- Born: July 28, 1926 Ottawa, Ontario, Canada
- Died: November 19, 2011 (aged 85) London, Ontario, Canada
- Position: Forward
- National team: Canada
- Playing career: 1946–1948

= Pete Leichnitz =

Canadian ice hockey player

Julius Karl "Pete" Leichnitz (July 28, 1926 – November 19, 2011), sometimes referred to as J.K. Leitchnitz, was a Canadian ice hockey player. He was a member of the Ottawa RCAF Flyers who won the gold medal in ice hockey for Canada at the 1948 Winter Olympics in St. Moritz.

The 1948 Winter Olympics were to be held in St. Moritz, Switzerland. They were then officially known as the V Olympic Winter Games as they were the first Olympic games to be celebrated after World War II. In the fall of 1947, the Canadian Amateur Hockey Association invited the RCAF to form Canada's Olympic ice hockey squad.
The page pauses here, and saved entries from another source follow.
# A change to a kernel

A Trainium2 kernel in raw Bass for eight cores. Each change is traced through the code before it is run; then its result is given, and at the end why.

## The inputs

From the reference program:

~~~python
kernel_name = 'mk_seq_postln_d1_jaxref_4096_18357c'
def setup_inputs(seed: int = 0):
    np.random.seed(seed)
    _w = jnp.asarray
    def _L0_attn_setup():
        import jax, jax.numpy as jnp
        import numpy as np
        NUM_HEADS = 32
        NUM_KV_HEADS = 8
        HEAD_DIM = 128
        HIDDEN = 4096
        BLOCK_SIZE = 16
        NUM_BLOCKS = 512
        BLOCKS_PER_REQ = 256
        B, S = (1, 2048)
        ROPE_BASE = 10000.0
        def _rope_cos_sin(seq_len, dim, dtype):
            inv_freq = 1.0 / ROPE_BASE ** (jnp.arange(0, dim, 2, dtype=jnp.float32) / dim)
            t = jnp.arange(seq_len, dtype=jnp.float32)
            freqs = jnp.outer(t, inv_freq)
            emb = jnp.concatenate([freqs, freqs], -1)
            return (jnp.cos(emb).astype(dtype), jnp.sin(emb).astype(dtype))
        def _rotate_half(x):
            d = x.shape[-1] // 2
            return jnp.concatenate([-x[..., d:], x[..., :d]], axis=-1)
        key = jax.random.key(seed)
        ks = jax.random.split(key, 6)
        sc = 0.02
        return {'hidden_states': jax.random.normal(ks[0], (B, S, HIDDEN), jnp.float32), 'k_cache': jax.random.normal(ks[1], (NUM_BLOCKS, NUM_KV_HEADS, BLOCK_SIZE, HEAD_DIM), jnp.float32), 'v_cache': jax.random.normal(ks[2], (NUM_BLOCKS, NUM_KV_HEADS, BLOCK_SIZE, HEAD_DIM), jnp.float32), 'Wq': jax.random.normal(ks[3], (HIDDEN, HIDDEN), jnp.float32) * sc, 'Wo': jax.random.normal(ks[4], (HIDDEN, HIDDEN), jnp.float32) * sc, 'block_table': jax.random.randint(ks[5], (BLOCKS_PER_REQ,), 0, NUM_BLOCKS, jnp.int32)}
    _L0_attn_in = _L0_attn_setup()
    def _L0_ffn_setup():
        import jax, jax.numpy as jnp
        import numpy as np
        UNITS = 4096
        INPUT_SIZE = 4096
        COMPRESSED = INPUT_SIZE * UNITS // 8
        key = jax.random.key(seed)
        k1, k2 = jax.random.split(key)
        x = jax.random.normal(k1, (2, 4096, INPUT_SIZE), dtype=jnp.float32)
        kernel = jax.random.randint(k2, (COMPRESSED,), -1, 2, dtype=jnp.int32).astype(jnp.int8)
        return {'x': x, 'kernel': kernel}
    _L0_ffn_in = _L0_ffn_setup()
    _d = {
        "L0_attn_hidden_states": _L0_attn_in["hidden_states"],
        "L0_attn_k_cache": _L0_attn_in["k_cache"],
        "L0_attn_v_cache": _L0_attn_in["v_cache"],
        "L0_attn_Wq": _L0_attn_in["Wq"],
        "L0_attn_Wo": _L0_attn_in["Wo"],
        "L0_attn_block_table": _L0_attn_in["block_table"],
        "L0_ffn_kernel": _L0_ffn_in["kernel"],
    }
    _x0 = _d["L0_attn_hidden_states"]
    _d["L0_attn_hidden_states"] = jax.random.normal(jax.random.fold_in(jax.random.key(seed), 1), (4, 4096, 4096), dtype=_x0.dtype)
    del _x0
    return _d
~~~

Although Leichnitz traveled to St. Moritz as a member of Canada national hockey team, due to tournament rules that allowed teams to dress only twelve players, Leichnitz was a used as a reserve and did not get into game play during the 1948 Olympics. Nonetheless, Leichnitz was a member of the team that won Canada's first gold medal in Olympic hockey since 1932, and he was given an Olympic Gold Medal.

==Honours==
In 2001 Leichnitz was honoured by the Canadian Forces when it was announced that the 1948 RCAF Flyers were selected as Canada's greatest military athletes of the 20th century.